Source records
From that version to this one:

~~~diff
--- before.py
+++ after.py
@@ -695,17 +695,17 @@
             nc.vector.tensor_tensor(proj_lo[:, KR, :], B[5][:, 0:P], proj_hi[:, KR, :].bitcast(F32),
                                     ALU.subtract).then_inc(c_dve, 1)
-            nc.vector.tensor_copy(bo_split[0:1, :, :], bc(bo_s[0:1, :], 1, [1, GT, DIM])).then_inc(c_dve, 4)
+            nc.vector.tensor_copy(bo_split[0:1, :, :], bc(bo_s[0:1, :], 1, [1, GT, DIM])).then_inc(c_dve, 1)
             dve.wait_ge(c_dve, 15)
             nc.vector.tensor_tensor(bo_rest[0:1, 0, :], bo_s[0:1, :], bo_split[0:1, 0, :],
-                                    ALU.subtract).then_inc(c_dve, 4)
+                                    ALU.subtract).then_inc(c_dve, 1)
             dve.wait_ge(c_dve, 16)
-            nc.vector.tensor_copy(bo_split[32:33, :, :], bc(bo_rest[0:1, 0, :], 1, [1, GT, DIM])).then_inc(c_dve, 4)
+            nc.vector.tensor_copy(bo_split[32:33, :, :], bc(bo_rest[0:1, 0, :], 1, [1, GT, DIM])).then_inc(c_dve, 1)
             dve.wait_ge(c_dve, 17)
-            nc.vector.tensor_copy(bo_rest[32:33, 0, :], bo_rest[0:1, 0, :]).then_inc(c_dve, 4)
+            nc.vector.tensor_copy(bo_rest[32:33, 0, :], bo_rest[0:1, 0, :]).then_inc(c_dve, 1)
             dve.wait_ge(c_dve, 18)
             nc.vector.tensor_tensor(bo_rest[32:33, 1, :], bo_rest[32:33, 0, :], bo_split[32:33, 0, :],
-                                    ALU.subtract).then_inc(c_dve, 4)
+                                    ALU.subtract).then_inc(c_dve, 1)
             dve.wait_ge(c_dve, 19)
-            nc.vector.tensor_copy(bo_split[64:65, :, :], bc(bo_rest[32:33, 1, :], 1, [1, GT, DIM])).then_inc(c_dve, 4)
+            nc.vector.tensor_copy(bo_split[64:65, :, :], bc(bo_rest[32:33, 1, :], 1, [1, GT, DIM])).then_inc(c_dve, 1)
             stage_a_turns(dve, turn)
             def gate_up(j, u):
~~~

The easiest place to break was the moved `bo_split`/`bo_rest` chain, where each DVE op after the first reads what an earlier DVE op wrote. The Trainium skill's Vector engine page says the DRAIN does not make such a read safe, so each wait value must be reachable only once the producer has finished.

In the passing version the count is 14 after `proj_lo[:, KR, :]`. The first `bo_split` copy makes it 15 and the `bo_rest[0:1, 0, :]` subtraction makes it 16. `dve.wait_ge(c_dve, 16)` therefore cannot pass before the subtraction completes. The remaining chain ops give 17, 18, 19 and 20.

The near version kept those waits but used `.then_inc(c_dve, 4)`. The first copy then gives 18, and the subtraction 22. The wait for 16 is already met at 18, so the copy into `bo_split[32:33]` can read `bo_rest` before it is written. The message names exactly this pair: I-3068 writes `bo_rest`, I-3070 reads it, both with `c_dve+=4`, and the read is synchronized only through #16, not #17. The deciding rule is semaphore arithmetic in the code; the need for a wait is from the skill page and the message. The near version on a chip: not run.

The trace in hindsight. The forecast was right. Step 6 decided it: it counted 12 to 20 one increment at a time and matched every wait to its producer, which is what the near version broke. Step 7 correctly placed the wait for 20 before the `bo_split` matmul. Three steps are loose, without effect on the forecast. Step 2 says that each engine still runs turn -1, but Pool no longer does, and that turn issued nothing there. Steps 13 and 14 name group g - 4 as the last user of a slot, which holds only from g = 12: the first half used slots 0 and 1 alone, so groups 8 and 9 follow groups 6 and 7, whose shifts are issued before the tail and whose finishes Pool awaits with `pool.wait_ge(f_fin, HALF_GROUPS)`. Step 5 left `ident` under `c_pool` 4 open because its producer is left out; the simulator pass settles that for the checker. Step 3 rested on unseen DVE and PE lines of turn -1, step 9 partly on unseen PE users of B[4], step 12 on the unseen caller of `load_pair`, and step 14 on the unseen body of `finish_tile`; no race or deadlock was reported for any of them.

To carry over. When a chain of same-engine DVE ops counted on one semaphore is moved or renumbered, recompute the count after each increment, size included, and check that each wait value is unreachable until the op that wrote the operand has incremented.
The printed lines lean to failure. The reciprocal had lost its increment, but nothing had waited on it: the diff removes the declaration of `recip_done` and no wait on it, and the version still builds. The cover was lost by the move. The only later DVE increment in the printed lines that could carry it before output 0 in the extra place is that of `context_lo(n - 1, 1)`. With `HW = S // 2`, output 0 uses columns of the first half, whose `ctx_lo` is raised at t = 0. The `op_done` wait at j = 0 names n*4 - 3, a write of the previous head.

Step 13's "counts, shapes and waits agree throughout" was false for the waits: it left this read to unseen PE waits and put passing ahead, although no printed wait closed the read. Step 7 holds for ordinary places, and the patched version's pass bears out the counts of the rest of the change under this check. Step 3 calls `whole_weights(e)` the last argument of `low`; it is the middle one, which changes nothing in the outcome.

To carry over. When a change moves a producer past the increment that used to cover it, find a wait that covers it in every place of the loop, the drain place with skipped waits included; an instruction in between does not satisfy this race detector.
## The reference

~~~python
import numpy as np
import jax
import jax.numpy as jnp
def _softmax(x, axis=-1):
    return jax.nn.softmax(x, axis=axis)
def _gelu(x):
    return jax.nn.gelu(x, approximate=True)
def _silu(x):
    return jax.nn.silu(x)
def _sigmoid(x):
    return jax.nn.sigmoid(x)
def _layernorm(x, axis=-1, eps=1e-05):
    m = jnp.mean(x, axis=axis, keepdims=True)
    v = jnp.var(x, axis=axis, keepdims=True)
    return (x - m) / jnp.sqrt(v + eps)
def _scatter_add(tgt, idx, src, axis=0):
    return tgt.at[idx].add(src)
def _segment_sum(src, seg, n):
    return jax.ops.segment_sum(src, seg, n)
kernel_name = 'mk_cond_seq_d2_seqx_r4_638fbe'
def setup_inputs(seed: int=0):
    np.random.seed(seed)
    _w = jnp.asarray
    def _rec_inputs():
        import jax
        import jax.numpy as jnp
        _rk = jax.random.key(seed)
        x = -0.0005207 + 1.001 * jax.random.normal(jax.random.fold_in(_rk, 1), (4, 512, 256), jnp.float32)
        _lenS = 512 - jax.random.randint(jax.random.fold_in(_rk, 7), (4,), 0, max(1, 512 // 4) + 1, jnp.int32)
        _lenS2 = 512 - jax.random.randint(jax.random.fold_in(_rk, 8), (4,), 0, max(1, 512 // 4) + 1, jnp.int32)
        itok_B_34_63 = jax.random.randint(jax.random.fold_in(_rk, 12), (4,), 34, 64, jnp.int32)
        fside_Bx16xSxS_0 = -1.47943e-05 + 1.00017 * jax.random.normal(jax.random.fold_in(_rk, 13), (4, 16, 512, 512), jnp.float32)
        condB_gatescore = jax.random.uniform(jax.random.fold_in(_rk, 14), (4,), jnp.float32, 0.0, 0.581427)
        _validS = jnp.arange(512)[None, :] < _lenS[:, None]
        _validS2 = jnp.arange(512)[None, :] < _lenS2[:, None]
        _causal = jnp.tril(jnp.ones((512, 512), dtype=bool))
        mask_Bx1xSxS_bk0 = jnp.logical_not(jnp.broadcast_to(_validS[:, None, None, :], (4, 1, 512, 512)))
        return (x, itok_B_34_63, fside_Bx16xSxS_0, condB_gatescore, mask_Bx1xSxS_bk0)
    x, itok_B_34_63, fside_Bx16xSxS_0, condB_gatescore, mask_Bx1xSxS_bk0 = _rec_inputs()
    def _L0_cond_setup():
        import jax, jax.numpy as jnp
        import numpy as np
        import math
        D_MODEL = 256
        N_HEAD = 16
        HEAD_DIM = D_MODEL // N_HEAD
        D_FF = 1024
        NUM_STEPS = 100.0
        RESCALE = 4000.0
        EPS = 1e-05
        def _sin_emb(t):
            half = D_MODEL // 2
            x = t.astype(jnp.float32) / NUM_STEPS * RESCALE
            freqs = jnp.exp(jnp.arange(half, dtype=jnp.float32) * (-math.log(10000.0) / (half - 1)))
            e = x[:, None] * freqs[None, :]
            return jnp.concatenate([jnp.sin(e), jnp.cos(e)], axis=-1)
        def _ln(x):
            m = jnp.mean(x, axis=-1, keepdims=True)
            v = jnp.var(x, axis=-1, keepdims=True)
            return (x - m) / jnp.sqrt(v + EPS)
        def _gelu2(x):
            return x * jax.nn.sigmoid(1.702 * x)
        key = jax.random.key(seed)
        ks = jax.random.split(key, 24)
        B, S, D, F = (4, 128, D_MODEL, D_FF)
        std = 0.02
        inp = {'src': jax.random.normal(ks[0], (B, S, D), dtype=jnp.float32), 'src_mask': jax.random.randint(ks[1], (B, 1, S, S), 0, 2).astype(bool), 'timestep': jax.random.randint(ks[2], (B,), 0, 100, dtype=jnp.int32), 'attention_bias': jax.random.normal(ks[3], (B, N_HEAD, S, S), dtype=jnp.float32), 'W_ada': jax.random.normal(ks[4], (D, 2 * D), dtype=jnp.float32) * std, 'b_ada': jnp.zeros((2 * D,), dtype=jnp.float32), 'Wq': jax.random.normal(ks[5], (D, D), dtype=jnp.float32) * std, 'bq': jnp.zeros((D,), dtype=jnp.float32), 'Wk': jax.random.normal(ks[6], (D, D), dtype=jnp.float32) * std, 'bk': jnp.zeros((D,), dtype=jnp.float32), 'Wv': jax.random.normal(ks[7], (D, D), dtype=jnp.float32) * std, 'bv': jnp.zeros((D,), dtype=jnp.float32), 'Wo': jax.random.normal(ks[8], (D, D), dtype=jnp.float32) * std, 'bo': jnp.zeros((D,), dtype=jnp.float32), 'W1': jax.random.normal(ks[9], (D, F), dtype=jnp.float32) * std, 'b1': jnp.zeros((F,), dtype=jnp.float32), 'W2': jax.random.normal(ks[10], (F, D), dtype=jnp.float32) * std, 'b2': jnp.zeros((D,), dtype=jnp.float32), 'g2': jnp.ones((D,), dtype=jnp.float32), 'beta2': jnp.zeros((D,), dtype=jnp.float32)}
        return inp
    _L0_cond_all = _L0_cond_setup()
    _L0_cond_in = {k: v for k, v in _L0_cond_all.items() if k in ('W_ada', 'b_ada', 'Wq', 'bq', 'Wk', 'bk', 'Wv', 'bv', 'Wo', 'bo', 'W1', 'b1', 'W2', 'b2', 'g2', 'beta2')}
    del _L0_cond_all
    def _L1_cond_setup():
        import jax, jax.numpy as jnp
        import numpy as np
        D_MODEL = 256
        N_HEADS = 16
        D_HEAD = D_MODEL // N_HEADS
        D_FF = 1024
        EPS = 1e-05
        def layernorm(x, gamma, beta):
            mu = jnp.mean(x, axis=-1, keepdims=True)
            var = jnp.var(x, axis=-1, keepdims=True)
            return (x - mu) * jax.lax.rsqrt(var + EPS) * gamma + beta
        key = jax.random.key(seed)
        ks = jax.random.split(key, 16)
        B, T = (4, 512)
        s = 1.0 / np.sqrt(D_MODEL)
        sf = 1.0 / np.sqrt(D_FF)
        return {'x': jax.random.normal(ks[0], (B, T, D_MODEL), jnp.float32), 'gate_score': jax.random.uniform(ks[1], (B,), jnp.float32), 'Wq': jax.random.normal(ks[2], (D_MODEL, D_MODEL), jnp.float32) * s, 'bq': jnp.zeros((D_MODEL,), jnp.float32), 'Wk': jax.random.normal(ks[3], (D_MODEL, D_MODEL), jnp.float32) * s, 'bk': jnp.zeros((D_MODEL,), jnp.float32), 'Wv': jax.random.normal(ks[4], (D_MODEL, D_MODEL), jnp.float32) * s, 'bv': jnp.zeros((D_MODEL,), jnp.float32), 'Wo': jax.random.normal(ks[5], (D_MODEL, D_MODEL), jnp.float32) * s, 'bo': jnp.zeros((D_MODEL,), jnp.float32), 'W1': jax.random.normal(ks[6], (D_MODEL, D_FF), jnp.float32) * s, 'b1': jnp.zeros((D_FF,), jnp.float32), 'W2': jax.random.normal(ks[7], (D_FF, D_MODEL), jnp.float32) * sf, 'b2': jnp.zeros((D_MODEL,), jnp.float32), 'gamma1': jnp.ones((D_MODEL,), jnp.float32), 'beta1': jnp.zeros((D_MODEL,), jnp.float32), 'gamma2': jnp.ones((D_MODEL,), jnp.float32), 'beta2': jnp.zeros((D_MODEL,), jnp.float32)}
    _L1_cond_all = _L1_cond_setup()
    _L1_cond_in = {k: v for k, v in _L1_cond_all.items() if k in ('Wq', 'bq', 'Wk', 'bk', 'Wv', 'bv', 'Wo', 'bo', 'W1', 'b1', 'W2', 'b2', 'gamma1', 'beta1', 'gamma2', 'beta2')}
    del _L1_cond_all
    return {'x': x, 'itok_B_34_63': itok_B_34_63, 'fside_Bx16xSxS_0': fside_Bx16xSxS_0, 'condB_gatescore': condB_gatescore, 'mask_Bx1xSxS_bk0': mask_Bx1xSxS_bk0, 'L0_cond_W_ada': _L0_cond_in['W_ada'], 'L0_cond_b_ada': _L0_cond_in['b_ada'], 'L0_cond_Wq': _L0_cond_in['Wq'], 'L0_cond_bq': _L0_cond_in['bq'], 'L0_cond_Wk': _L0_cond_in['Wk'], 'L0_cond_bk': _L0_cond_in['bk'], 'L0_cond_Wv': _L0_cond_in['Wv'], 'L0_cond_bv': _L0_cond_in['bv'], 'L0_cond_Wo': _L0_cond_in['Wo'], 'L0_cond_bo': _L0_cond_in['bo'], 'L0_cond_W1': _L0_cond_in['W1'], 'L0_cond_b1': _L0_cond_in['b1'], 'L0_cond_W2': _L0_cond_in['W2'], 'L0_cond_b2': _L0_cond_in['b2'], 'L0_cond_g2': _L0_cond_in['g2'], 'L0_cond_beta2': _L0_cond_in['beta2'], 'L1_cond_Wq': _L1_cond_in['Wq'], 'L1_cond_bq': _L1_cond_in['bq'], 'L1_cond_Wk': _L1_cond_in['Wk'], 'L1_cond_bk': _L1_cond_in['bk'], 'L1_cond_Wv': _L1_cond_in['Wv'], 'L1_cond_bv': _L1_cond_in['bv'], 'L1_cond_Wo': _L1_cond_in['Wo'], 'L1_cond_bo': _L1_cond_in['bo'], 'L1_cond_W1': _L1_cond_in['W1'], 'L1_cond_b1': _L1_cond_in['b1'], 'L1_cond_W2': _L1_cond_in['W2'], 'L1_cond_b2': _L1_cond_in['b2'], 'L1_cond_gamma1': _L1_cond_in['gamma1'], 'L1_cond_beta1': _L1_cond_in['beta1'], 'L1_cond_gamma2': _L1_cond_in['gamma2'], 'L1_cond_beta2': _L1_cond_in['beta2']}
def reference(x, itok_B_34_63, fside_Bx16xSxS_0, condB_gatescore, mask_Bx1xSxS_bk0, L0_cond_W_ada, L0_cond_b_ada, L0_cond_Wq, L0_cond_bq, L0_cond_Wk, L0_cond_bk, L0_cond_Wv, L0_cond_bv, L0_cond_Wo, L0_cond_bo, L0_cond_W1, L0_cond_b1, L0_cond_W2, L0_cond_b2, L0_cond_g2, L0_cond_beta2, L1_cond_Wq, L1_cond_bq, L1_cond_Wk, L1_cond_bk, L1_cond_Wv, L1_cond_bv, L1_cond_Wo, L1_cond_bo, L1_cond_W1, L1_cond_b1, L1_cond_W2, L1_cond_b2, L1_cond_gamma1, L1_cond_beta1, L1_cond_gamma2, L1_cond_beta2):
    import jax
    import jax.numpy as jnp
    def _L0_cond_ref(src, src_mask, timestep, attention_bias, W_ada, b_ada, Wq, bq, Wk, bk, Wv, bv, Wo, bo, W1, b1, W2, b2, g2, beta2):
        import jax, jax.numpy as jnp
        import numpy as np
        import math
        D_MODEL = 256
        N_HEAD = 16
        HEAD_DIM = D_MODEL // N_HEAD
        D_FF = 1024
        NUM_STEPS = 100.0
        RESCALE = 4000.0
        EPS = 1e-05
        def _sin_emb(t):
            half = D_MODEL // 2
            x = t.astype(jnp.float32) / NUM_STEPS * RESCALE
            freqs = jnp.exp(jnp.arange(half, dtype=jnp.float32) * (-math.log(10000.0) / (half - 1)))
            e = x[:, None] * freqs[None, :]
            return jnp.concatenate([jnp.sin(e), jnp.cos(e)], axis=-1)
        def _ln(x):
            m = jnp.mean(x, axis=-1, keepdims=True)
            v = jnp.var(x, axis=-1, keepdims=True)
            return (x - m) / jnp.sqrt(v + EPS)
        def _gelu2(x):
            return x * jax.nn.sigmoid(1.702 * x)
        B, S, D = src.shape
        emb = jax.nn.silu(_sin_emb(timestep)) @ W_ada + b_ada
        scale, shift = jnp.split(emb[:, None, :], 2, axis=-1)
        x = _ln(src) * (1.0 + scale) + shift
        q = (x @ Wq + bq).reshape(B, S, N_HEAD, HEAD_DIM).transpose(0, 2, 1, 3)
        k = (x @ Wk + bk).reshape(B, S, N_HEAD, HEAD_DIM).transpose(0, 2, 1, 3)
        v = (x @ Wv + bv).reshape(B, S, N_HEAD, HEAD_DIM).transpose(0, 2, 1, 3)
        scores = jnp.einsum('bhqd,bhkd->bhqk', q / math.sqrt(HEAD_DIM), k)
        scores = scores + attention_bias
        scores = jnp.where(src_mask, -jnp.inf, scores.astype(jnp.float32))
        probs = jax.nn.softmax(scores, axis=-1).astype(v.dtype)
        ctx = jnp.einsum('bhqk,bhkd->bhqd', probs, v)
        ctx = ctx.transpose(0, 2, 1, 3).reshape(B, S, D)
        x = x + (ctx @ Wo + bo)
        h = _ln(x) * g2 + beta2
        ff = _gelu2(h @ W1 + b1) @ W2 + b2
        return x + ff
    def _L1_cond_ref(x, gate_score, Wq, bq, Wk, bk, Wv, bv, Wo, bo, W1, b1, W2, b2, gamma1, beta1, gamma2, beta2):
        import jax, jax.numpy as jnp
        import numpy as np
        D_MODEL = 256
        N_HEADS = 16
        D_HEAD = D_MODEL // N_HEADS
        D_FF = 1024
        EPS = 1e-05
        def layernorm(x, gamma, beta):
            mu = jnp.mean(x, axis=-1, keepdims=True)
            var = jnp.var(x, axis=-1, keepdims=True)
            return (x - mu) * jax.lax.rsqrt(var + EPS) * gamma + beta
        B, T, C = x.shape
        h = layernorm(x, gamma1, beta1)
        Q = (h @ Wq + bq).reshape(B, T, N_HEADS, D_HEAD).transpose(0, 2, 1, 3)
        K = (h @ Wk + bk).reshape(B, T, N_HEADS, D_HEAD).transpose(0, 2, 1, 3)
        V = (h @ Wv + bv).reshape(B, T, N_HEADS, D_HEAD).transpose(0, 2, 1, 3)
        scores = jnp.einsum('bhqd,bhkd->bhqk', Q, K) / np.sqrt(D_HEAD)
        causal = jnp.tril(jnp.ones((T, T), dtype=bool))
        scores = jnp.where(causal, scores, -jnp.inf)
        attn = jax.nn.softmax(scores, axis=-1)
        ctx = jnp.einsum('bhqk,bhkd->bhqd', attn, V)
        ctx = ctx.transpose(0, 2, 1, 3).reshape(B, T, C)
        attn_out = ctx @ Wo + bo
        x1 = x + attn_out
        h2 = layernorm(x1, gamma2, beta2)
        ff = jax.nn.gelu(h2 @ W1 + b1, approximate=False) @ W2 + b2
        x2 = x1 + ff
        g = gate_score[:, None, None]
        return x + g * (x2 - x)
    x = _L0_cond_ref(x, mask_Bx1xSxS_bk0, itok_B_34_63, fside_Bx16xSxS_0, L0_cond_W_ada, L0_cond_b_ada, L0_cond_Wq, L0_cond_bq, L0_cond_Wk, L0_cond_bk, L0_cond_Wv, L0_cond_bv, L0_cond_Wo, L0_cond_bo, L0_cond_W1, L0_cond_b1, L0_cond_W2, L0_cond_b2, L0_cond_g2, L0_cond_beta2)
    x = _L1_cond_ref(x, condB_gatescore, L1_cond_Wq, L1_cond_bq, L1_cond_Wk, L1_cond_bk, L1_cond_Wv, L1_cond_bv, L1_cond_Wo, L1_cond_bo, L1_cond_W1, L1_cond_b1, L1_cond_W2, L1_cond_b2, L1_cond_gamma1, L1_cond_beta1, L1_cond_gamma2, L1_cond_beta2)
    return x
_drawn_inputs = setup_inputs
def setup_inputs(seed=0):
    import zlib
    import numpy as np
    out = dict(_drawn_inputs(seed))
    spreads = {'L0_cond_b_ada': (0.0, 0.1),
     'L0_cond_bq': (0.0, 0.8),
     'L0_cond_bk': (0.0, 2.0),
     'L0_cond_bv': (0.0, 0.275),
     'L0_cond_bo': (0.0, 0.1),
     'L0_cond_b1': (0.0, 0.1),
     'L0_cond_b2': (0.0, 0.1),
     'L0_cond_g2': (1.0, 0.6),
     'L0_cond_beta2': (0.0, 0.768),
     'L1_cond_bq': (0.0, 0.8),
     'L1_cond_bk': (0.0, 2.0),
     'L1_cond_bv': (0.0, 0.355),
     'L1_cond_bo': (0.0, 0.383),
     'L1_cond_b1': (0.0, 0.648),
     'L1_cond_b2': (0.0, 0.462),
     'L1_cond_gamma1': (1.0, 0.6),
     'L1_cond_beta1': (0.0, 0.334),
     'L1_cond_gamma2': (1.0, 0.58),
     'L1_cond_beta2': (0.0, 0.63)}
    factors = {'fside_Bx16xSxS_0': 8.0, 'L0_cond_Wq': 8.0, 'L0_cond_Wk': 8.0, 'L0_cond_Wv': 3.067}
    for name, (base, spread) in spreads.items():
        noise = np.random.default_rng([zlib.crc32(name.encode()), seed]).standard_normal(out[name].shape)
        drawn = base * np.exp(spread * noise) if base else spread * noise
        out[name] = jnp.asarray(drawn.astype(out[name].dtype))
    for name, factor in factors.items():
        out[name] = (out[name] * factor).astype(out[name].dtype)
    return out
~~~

* _PROBLEM DETAILS_: Copy, please, exactly the lines that start at the first line of the data and end at the line containing "dve.wait_ge(c_dve, 15)", both kept and no others.

* _RESULT_:
From that version to this one:

~~~diff
--- before.py
+++ after.py
@@ -695,17 +695,17 @@
             nc.vector.tensor_tensor(proj_lo[:, KR, :], B[5][:, 0:P], proj_hi[:, KR, :].bitcast(F32),
                                     ALU.subtract).then_inc(c_dve, 1)
-            nc.vector.tensor_copy(bo_split[0:1, :, :], bc(bo_s[0:1, :], 1, [1, GT, DIM])).then_inc(c_dve, 4)
+            nc.vector.tensor_copy(bo_split[0:1, :, :], bc(bo_s[0:1, :], 1, [1, GT, DIM])).then_inc(c_dve, 1)
             dve.wait_ge(c_dve, 15)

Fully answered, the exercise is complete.